As always, it isn't about magic team-exclusive dust, it's really only about two things: time and cost. What's the price point for the product, can you spend enough time to get the detail you want. With infinite of each, any dev team that meets the bar can make the studiest level aircraft they want. It isn't that, to give an example, we haven't been immersed in a vat of Boeing juice for long enough to know how the 787 electrical load shedding works, it's that it's complex automation and thus both time-consuming and costly to program with limited to zero pilot value during normal operations. And so different teams will have to balance those types of things with their goals and objectives.

I'm being a bit hyperbolic of course for humous effect, and I'm certainly not trying to pick on you, at all! Just a myth that needs to be put to rest so the hobby can move more healthily forward in life.

No worries, and you certainly have a very good point here. Maybe we can agree on the following: Time and cost is the limiting factor, but having experience how to code e.g. specific Boeing systems reduces time and cost and therefore makes deeper / higher fidelity development much more viable. For example it would be very viable to create a 757 for PMDG, because they can build upon their previous experience and framework for the 737/747/777 and therefore save time and cost, while it's not as viable for the Fenix team, because they have no experience on creating any Boeing aircraft (this is a bit of an simplification because it ignores the individual coder's experience). Or another example, Hans Hartmann was able to create the ATR for MSFS within an acceptable time frame because he already did that on the Flight1 ATR years ago, while he probably would not have been able to create the Q400 within a reasonable amount of time.

For transparency: I'm a community mentor at the BATC discord. However, I do not get paid for it in any way.

5 hours ago, MattNischan said:

Half this stuff is 40 year old designs that ran on simple relays, or 30 year old glass cockpit software that ran on 68000s brought forward a thousand times with a few tweaks to things here and there or slapped on bigger screens.
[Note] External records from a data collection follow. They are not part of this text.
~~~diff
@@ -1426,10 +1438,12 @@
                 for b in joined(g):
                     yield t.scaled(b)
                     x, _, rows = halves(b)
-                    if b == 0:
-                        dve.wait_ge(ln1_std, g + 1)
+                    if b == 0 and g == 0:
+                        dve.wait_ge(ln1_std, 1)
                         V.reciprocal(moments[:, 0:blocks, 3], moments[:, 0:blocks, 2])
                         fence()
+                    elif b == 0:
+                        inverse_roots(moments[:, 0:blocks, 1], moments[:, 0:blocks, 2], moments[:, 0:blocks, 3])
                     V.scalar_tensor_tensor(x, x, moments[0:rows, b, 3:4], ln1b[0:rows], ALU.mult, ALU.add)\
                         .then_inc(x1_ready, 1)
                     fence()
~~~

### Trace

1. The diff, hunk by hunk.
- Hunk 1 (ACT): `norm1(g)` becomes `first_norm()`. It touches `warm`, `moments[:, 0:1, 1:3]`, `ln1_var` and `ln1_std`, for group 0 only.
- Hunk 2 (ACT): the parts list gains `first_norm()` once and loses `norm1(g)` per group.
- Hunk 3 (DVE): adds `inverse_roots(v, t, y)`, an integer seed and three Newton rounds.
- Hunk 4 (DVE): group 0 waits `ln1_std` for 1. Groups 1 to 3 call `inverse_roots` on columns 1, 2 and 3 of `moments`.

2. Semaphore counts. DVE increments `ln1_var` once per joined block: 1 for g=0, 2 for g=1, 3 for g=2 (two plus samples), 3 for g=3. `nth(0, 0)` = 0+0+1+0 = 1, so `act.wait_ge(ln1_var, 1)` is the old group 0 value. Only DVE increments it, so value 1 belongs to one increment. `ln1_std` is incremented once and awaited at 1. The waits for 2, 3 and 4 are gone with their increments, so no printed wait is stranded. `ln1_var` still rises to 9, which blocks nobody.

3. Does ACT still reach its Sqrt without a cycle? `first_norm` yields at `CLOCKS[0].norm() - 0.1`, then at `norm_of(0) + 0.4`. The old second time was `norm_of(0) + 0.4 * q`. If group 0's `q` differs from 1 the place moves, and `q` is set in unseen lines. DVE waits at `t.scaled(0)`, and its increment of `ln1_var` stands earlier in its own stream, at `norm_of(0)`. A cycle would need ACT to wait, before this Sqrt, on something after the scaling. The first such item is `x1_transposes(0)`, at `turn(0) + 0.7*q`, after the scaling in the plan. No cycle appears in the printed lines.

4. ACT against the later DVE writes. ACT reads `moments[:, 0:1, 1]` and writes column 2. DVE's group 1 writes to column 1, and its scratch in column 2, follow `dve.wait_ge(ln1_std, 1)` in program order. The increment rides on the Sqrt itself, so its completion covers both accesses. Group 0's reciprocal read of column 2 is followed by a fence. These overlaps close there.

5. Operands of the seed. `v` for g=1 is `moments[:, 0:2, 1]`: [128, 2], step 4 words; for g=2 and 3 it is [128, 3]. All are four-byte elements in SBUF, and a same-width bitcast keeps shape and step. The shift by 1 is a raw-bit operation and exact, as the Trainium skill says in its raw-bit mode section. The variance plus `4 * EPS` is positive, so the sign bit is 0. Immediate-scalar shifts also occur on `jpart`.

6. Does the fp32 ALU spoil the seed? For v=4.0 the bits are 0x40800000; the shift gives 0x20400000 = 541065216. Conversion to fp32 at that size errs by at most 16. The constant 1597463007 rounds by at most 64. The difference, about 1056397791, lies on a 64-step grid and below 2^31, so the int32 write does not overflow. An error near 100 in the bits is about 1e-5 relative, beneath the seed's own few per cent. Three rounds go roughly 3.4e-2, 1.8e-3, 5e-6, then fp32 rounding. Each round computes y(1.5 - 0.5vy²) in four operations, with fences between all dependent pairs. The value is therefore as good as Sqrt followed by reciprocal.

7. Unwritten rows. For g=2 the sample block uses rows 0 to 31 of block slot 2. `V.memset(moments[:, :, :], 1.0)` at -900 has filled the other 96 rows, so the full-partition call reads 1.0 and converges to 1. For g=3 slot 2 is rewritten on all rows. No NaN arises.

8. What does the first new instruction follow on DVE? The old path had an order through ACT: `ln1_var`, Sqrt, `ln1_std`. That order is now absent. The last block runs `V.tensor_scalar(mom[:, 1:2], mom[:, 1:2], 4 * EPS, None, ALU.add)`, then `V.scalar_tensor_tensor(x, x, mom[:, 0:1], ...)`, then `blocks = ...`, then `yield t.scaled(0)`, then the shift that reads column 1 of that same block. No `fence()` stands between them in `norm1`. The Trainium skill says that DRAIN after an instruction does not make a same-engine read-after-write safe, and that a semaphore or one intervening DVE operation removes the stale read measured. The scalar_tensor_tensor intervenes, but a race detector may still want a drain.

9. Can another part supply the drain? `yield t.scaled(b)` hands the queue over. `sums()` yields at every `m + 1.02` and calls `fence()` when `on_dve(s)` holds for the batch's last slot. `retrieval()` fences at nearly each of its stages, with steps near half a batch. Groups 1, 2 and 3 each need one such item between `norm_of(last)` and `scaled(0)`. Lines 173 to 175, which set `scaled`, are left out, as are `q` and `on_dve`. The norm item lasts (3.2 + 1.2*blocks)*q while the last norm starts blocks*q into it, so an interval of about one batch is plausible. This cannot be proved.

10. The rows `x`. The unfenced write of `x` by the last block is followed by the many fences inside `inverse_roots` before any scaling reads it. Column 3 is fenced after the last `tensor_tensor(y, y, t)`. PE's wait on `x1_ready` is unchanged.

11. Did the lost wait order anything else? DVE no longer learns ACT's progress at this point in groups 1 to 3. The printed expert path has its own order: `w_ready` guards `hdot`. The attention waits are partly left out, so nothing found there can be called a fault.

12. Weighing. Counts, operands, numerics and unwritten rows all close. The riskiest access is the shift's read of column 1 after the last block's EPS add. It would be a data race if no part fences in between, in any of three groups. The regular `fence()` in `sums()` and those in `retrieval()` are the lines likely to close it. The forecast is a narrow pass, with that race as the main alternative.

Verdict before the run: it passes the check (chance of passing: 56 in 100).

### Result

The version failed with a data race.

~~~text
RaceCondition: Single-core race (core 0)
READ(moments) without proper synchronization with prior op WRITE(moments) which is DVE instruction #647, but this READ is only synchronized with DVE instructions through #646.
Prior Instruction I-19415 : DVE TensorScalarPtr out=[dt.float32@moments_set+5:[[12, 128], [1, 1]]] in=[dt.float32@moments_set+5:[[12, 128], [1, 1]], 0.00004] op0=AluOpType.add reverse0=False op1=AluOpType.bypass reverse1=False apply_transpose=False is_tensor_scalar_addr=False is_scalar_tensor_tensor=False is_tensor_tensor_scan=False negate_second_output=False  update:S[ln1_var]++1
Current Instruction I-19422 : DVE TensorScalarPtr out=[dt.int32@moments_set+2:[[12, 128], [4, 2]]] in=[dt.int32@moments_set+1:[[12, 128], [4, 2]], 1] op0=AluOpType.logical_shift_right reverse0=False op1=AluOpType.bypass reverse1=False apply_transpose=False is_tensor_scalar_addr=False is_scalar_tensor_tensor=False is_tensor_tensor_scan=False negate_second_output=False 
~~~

The Proline 4 autopilot found in every Bombardier CRJ flying today in 2023 has two CPUs: An Intel 8086 (that powered the original IBM PC XT), and a MOS Technology 6502 (that powered the original Apple II and Commodore 64)!

Jim Barrett

Licensed Airframe & Powerplant Mechanic, Avionics, Electrical & Air Data Systems Specialist. Qualified on: Falcon 900, CRJ-200, Dornier 328-100, Hawker 850XP and 1000, Lear 35, 45, 55 and 60, Gulfstream IV and 550, Embraer 135, Beech Premiere and 400A, MD-80.